You may not be able to tell a book by its cover, but MIT researchers say it could be possible to do the same with all sorts of materials, from airplane parts to medical implants. Their new approach allows engineers to understand what’s going on inside a material simply by looking at its surface properties.
Using a form of machine learning known as deep learning, the team compares large amounts of simulated data about the material’s external force field and the corresponding internal structure, and uses it to generate reliable surface-to-interior I have generated a system that can make predictions on the data.
The result was published in a magazine advanced materialsa paper by PhD student Zhenze Yang and Professor Markus Buehler of Civil and Environmental Engineering.
“This is a very common problem in engineering,” explains Buehler. “If you have a material, such as a car door or an airplane part, and you want to know the inside of the material, you can take an image and calculate the amount of deformation to measure the strain on the surface. You can’t really see it, and the only way to know for sure is to cut the material and then look inside to see if there’s any damage there.
X-rays and other techniques could be used, but these tend to require expensive and bulky equipment, he says. The thing is: Can we develop AI algorithms that can look at what’s going on at the surface? Are we looking at the surface of matter and trying to understand what’s really going on inside? may include material damage, cracks, stresses, or internal microstructural details.
The same sort of problem could apply to living tissue, he adds. “Is there a disease there, or is there some growth or change in the tissue?” The aim was to develop a system that could answer these kinds of questions in a completely non-invasive way.

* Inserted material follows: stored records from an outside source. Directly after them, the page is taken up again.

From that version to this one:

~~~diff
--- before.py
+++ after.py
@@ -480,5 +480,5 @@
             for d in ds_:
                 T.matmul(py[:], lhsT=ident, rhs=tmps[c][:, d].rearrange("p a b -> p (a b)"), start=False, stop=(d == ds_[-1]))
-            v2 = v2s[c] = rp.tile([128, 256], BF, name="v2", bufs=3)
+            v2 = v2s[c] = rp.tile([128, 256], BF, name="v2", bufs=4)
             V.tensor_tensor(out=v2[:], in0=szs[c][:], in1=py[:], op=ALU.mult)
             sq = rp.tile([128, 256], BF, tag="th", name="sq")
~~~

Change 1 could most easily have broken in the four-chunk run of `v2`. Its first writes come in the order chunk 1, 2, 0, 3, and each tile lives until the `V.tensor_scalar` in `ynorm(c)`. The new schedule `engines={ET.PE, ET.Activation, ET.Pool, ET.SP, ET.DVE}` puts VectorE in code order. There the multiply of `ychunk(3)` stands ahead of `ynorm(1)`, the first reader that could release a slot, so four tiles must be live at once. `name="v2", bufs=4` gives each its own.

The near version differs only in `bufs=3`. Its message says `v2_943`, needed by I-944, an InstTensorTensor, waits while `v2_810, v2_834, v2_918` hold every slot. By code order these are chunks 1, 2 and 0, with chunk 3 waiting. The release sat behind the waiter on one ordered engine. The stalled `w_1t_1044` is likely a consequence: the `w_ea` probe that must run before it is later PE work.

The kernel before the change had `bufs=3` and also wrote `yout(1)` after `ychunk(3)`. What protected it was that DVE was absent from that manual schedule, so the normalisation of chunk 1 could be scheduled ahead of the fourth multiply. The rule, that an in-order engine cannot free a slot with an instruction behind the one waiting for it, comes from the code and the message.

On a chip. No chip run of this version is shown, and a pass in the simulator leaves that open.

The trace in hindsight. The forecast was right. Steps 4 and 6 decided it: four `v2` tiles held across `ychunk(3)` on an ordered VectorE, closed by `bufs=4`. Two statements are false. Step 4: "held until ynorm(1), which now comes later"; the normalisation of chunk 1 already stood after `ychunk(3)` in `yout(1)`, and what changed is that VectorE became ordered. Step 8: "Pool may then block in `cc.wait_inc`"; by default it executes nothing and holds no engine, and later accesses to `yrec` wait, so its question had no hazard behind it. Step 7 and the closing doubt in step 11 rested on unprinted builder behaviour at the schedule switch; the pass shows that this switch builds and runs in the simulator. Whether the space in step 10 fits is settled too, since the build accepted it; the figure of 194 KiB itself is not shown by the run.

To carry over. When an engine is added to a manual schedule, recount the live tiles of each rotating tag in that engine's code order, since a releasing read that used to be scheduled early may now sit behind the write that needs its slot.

Achieving that goal required dealing with complexities, including the fact that “many such problems have multiple solutions,” says Buehler. For example, many different internal configurations may exhibit the same surface properties. To address that ambiguity, “basically, I created a method that can give you all the possibilities, all the options, that could result in this particular outcome. [surface] scenario. ”
The techniques they developed involved training an AI model using vast amounts of data about surface measurements and related internal properties. There were not only uniform materials, but also combinations of different materials. “Some new planes are made of composites, so they are intentionally designed to have different phases,” Buehler says. “And of course, in biology, all kinds of biological substances are made up of multiple components, and they have very different properties. There is substance.”
The technique works, he says, even for materials whose complexity is not fully understood. “With complex biological tissues, we cannot understand exactly how they behave, but we can measure their behavior. We don’t have a theory, but if enough data is collected, we can train a model.” .”
Yang says the methods they have developed are broadly applicable. “It’s not just limited to solid mechanics problems, it can be applied to fluid mechanics and many other kinds of engineering disciplines.” He adds that it can be applied to determine various properties, such as magnetic fields in fusion reactors. It is “very universal, not only in different materials, but in different fields”.
Yang says he first started thinking about this approach when he was researching material data where some of the images he was using were blurry. Blurry area. “How can this lost information be recovered?” he wondered. Further reading revealed that this is an example of a broader problem of trying to recover lost information, known as the inverse problem.
Developing this method involved an iterative process of having the model make preliminary predictions, comparing it to the actual data for the material in question, and further fine-tuning the model to match that information. rice field. The resulting model was tested against the case where the materials were well understood to allow calculation of their true internal properties, and the predictions of the new method were in good agreement with the calculated properties.
The training data included not only images of the surface, but also measurements of various types of surface properties such as stress, electric field, and magnetic field. Researchers often used simulated data based on their understanding of the underlying structure of a particular material. And even if the new material has many unknown properties, this method can produce good enough approximations to give engineers general direction on how to proceed with further measurements.
As an example of how this methodology might be applied, Buehler notes that testing an entire airplane is not practical, so a few representative areas are currently examined by expensive methods such as X-rays. It points out that the plane is often inspected by testing. “It’s a different approach, a much cheaper way to collect data and make predictions,” he says. “From there, you can decide where you want to look and test with more expensive equipment.”
First, he expects the method, which is freely available for anyone to use through the GitHub website, to be applied primarily in laboratory settings, such as testing materials used for soft robotics applications. increase.
For such materials, “we can measure things on the surface, but we often don’t know what’s going on inside the material, because materials can be hydrogels, proteins, or actuators.” Because it’s made of biomaterials and there’s no theory, so it’s just that researchers are using our technology to predict what’s going on inside, and maybe better grippers or better composites It’s an area where you can design ,” he adds.
For more information:
Zhenze Yang et al, Fill in the Blank: Transferrable Deep Learning Approaches to Recover Missing Physical Field Information, advanced materials (2023). DOI: 10.1002/adma.202301449
Journal information:
advanced materials
This article was reprinted courtesy of MIT News (web.mit.edu/newsoffice/), a popular site for MIT research, innovation, and education news.